Çelişkilerim

37 3 1
                                    

Sıradan bir gündü. Belki de sadece günler benim için sıradanlaşmıştı. Ben rahatlığıma sıradanlık diyordum başkaları ise, "hayat"...

İnsanları anlayamıyordum. Başta kendim olmak üzere herkes bana fazlasıyla yanlış geliyordu. Kendimi dünyada bomboş bir insan olarak görüyordum. Teknoloji çağına fazla kaptırılmış insanlardan bir farkım yoktu sanki. Başkalarını düşünmüyordum. Sadece tek bir özne vardı hayatımda "ben"...

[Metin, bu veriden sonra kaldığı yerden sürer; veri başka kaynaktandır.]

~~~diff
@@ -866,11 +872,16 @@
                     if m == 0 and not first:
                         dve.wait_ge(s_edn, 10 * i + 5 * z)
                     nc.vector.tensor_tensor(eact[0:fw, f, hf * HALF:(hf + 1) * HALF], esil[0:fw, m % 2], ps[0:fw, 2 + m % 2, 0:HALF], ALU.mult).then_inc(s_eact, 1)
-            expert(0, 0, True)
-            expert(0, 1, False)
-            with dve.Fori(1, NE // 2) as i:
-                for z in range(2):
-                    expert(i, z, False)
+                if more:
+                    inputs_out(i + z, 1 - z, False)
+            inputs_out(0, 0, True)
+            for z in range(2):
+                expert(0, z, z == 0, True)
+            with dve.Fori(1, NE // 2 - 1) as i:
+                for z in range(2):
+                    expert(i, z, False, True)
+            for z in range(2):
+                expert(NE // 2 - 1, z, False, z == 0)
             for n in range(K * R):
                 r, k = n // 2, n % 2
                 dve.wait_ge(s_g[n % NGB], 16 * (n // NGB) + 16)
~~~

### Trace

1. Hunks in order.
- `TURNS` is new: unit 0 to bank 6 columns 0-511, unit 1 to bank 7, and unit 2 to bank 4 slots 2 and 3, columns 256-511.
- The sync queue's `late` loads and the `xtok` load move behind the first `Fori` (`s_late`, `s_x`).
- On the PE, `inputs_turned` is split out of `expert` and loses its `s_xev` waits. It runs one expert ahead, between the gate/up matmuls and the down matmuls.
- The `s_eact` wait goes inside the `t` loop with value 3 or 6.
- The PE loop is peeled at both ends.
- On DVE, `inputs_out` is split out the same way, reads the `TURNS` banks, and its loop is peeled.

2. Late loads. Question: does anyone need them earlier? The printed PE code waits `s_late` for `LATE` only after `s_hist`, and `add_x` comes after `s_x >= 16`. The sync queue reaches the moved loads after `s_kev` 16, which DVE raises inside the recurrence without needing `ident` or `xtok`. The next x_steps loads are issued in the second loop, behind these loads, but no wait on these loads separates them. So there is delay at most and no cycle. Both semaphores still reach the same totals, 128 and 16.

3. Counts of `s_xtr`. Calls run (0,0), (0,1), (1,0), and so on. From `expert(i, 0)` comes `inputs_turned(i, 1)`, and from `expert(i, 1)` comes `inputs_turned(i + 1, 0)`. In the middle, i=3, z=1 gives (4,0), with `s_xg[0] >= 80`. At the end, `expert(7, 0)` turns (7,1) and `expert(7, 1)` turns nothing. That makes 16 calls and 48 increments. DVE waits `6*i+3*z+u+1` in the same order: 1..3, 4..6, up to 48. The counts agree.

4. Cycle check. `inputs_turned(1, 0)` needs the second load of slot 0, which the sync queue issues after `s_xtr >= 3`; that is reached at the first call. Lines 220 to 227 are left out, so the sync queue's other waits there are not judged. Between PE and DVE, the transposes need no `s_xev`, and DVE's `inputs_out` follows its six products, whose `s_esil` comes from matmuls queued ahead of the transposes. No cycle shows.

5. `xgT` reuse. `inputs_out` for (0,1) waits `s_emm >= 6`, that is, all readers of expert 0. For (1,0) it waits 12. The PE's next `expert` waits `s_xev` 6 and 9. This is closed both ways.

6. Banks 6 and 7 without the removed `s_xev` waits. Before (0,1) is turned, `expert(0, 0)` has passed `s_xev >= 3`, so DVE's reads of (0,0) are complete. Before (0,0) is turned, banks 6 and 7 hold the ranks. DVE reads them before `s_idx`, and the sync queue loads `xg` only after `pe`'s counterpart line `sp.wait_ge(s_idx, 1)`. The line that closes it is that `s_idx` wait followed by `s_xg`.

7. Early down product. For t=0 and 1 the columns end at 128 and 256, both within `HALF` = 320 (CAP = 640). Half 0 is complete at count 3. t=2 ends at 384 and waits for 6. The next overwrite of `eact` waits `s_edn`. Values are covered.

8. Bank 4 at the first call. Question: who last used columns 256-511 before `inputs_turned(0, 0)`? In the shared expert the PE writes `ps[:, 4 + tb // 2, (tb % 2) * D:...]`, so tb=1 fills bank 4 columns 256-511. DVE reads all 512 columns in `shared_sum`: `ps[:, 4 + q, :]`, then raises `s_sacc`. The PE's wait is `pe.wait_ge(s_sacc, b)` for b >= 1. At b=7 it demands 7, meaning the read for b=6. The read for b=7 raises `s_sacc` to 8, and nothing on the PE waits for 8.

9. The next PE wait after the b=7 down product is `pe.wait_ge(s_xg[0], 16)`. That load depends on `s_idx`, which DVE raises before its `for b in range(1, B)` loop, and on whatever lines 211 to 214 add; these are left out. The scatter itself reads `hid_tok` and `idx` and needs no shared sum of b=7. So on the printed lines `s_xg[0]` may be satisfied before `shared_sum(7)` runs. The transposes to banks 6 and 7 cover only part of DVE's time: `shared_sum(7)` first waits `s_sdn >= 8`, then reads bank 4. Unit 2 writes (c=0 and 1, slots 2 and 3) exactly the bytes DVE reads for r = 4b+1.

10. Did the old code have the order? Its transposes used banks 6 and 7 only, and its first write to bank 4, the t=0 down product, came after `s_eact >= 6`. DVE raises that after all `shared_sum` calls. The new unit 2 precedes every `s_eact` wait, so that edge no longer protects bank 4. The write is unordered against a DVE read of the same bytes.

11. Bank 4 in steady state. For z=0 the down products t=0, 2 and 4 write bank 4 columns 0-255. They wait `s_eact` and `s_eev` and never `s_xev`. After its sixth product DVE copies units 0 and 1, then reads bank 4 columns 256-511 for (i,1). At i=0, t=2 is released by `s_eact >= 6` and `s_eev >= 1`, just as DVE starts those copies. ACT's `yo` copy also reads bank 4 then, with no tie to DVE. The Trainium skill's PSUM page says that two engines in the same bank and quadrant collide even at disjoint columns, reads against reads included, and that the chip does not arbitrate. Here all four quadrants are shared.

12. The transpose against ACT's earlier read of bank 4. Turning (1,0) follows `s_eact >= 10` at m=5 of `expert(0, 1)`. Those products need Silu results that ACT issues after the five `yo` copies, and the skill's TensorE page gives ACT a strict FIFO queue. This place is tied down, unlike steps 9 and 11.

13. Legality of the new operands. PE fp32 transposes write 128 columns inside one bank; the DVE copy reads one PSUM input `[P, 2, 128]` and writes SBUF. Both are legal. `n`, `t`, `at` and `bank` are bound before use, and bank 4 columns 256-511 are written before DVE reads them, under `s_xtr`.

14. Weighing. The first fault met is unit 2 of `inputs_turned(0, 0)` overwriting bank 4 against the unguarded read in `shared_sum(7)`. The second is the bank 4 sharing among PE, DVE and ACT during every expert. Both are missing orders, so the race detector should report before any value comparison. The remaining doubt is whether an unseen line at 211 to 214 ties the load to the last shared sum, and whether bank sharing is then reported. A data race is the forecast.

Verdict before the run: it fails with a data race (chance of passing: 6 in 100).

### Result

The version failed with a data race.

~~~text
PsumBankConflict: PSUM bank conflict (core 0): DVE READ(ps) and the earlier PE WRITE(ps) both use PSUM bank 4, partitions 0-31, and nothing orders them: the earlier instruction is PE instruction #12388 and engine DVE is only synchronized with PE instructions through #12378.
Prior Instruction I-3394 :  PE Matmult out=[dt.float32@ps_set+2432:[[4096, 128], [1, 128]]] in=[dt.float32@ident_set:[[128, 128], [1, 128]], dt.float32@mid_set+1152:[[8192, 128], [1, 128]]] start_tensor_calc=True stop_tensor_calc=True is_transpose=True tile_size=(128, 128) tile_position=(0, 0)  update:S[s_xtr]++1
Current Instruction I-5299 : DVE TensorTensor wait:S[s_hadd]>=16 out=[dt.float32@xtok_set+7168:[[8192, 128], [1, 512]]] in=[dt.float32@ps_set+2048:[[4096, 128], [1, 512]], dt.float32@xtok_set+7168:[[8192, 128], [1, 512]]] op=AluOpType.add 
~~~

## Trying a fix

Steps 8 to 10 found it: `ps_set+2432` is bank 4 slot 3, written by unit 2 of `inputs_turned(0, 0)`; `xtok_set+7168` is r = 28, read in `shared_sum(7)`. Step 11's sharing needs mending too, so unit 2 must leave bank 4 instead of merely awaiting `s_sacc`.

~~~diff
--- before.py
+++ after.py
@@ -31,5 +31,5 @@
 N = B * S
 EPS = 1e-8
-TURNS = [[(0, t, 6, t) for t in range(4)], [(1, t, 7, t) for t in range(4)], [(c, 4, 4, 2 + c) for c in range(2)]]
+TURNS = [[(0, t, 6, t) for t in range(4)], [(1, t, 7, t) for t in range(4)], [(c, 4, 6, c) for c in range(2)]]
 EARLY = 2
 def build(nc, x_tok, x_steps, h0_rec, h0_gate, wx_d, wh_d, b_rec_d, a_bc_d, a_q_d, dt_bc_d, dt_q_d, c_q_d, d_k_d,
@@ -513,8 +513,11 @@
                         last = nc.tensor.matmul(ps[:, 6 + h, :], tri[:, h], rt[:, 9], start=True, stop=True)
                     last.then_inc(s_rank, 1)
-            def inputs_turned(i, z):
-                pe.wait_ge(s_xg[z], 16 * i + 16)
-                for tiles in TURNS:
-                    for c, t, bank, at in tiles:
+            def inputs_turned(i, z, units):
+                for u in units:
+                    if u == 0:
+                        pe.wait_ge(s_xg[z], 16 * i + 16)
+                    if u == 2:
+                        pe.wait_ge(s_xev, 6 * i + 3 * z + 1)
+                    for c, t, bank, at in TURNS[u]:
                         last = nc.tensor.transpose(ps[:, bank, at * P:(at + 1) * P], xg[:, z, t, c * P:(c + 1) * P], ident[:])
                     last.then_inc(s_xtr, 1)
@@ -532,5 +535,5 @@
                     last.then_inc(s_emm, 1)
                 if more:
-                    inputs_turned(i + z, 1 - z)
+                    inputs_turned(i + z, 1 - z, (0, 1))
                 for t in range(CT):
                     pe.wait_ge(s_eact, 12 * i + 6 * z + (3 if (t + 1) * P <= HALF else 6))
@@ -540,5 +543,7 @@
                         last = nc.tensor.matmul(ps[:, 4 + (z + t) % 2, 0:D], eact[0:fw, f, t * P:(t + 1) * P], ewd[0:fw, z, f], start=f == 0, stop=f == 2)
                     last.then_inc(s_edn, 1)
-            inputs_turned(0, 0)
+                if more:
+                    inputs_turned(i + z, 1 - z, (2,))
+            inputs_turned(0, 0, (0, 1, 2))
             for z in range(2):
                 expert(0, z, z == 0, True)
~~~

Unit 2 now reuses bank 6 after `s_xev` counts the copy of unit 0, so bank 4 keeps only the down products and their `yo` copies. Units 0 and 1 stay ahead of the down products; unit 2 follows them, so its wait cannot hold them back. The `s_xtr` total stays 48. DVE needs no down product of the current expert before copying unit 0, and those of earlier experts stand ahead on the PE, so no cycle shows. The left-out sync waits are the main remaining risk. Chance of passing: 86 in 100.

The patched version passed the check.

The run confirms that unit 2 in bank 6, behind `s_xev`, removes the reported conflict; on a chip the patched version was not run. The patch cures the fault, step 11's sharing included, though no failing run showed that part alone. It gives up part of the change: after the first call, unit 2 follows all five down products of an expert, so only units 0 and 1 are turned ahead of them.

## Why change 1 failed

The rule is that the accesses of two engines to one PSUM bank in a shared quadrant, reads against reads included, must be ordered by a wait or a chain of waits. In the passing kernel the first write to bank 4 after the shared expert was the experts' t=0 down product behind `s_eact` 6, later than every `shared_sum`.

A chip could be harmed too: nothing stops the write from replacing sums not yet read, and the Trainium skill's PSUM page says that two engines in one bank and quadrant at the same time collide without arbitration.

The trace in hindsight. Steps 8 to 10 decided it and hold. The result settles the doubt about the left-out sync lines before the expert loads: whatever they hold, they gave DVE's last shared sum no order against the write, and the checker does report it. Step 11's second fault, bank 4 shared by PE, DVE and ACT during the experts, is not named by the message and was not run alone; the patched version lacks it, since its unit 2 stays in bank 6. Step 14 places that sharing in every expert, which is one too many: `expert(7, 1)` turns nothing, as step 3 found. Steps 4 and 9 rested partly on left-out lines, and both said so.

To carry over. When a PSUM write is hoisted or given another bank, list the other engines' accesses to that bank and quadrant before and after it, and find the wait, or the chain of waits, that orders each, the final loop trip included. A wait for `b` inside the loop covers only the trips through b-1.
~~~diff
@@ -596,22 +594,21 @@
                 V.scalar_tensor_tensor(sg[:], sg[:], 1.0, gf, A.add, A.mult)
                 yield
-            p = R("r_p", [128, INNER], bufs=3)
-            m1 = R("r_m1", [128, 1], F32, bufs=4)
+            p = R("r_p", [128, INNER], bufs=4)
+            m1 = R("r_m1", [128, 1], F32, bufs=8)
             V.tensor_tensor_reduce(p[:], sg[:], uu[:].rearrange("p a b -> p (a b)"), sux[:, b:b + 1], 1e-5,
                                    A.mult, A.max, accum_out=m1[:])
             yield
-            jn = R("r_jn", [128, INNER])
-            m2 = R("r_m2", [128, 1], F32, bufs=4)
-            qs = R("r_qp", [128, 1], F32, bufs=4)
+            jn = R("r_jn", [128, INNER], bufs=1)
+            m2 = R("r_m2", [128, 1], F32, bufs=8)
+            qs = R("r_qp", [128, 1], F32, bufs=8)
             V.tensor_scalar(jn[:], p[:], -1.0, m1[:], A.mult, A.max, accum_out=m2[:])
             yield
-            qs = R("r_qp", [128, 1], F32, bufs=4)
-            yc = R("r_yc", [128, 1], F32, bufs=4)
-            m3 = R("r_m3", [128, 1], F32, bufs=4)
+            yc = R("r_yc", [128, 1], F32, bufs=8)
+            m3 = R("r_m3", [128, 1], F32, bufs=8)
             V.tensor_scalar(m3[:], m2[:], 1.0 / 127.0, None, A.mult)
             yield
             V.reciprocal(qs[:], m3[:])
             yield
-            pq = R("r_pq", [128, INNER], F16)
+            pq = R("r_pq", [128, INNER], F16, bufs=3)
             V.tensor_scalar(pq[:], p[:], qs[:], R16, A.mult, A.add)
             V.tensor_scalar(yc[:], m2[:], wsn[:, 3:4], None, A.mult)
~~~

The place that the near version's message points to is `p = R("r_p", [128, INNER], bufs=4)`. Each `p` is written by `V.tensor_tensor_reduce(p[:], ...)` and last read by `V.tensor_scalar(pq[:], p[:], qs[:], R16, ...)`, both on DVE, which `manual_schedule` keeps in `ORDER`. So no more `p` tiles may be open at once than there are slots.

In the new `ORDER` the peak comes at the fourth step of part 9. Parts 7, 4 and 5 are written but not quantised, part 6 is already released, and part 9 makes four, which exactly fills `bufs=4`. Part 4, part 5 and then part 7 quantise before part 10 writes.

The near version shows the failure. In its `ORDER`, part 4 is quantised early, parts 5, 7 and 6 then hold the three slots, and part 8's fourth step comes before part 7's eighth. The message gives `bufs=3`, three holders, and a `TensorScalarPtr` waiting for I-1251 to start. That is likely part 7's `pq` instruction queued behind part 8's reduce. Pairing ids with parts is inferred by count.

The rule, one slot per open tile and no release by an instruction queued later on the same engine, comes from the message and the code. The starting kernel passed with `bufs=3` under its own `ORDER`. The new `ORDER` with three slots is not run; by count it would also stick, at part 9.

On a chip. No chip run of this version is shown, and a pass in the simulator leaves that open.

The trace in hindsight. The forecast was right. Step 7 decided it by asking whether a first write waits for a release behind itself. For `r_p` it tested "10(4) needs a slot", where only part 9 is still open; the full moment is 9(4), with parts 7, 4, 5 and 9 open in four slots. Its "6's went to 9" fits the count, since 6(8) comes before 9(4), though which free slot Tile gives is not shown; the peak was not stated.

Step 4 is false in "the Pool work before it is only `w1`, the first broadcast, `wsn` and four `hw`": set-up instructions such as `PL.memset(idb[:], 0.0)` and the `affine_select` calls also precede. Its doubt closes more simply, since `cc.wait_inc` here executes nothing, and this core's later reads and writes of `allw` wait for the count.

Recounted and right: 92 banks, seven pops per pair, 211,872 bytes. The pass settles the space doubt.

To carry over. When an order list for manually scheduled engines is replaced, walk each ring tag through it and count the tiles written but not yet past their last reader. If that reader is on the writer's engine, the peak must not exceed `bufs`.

Dedim ya rahatlık bana sıkıcı geliyordu diye; sizce de öyle değil mi? Hepimiz insanız, hepimiz inanışlar fark etmeksizin bir şekilde varolduk ve şu an ölümlü bir evrende sonumuzu bilmeden sadece bu evrene adapte olarak yaşamak zorundayız. Tabii öldüğümüz güne kadar. Peki kim biliyor bu günü? Kim ölmeden önce
"Ben şu gün öleceğimi biliyorum" dedi ve o gün geldiğinde öldü? Hiç kimse değil mi? Peki böylesine bir evrende böylesine adapte olamayan insanlara ne oldu? Ölümü beklediler mi? Yoksa ölümü bekleyemeden kendileri ölüme yürüdü mü? Ya onlar ölüme yürümeyi seçmedilerse? Ya sadece hayat kavramı onları sürükledi ve onlar da süreci hızlandırdılarsa?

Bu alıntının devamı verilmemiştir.